Before Klieman, KSU’s football program was largely synonymous with one man: Bill Snyder. The now-retired ball coach led KSU from 1989-2005 and again from 2009-18. KSU was a model of consistency under Snyder, making 19 bowl games appearances between 1993 and 2017.
Kleiman has carried the torch and then some. KSU was voted second in the Big 12 preseason poll behind Texas, bolstered by the return of senior quarterback Will Howard. Whether the Wildcats can repeat as Big 12 champions remains to be seen, but Klieman and KSU aren’t going anywhere.
Oklahoma State
Oklahoma State has won the sixth-most national championships of all time at 52, with 34 coming in wrestling and 11 in men’s golf. The men’s golf program that has produced the likes of Rickie Fowler, Viktor Hovland, Scott Verplank and recent U.S. Open champion Wyndham Clark (Clark finished college at Oregon).
How did a school in Stillwater become a national power in golf? OSU’s dominance in the sport runs back decades, but it helps to play on one of the most popular public courses in the country – Karsten Creek Golf Club. Designed by legendary golf course architect Tom Fazio, the course was named Best New Public Course by Golf Digest Magazine upon opening in 1994. Karsten Creek hosted the NCAA Men’s Golf Championship in 2003, 2011 and 2018.
TCU
TCU’s most dominant sport this century is one you probably didn’t know is sanctioned by the NCAA. The Horned Frogs are three-time national champions in rifle (2010, 2012, 2019). Though rifle is a co-ed sport, TCU became the first program to win the title with an all-female roster. TCU has come oh-so-close to adding a fourth title in recent years, finishing runner-up the last three seasons. TCU still has a ways to go to catch up to Big 12 opponent West Virginia, which has 17 rifle titles.
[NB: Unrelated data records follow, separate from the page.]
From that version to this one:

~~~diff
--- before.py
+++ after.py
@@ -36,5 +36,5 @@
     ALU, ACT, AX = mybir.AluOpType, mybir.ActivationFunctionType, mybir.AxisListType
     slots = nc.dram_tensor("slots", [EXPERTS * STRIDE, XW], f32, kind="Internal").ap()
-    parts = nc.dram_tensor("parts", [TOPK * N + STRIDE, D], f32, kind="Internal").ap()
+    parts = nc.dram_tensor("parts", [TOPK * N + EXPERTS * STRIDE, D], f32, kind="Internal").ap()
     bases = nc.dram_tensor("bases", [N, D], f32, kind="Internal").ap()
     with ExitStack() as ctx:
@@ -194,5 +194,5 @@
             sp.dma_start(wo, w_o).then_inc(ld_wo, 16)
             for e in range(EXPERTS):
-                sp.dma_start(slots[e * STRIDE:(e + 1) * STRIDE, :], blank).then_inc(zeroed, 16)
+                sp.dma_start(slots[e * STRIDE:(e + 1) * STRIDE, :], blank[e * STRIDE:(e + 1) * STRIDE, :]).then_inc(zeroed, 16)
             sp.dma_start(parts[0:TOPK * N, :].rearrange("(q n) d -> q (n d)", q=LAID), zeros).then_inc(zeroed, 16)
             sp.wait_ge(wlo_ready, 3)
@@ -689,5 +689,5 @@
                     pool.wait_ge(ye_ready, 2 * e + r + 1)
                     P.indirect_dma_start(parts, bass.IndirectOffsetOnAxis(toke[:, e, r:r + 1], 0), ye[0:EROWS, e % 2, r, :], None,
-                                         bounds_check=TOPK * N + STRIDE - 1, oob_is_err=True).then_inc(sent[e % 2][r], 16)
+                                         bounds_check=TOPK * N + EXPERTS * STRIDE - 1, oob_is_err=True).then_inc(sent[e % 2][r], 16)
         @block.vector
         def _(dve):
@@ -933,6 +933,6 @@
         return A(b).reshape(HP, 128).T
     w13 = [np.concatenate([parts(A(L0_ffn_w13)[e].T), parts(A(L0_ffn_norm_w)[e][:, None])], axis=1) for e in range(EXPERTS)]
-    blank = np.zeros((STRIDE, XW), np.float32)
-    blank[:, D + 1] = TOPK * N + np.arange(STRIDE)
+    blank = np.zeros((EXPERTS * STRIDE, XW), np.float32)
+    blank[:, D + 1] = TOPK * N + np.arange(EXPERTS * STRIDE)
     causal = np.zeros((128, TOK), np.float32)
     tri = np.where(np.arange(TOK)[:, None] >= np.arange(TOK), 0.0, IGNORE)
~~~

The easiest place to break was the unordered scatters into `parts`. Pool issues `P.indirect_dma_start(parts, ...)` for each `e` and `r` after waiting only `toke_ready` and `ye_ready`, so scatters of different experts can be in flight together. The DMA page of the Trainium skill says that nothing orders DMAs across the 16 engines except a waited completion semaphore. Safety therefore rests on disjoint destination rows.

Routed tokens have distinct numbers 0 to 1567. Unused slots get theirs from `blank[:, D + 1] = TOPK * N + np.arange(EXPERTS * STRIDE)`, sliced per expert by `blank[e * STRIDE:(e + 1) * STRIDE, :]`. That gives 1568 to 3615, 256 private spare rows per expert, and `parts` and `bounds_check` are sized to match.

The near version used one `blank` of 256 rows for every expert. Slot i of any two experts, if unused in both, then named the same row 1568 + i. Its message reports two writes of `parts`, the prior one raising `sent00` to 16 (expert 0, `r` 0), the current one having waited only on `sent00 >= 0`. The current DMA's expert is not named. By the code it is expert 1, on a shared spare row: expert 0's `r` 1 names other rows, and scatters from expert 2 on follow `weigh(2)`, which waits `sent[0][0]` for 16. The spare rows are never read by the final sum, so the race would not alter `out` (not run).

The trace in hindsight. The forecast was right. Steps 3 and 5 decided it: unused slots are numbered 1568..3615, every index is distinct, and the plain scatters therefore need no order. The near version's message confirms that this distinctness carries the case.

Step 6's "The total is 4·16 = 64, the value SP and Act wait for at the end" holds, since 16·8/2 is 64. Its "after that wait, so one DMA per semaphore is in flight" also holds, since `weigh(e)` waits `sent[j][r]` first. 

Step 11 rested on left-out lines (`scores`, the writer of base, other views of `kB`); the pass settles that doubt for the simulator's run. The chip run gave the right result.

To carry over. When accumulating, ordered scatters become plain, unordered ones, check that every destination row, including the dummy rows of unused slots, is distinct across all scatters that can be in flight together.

Nevertheless, TCU’s consistency in rifle is worth respect. Under coach Karen Monez, TCU has recorded a top-three national ranking in 14 of the last 17 seasons. As the saying goes, don’t get in between a horned frog and its firearm.
Texas Tech
Arizona and Texas Tech used to play each other every year in football as members of the Border Conference. Texas Tech beat up on the UA back in the day, winning 13 straight contests between 1946 and 1958. Arizona won in 1959, only for the schools to take a dozen-year hiatus from playing one another. When they resumed, so did Texas Tech’s dominance. The Red Raiders won seven of eight games between 1971-78 (Arizona wisely stopped scheduling them after that).
Neither program has experienced sustained success on the gridiron over the last couple decades, though Texas Tech had its moments under Mike Leach. The Red Raiders are presently coached by Joey McGuire, a longtime Texas high school coach. In year one under McGuire they went a promising 8-5.
Of all the original Big 12 schools, Texas Tech is the one Arizona has the most in common with, both regionally and historically. Let’s hope the series becomes less lopsided over time.
West Virginia
West Virginia is consistently one of the Big 12’s top women’s soccer programs, having won the conference championship five times. Under longtime coach Nikk Izzo-Brown, the Mountaineers have made the NCAA Tournament in 22 of the last 23 years, their only miss coming in 2021. WVU was the national runner-up in 2016 when it lost to USC in the title game.
Izzo-Brown all but built the WVU program when she became the program’s first head coach in 1995. She has a career 383-132-68 record.
Big 12 women’s soccer has gotten more competitive in recent years, with four different teams winning the league in the last five seasons.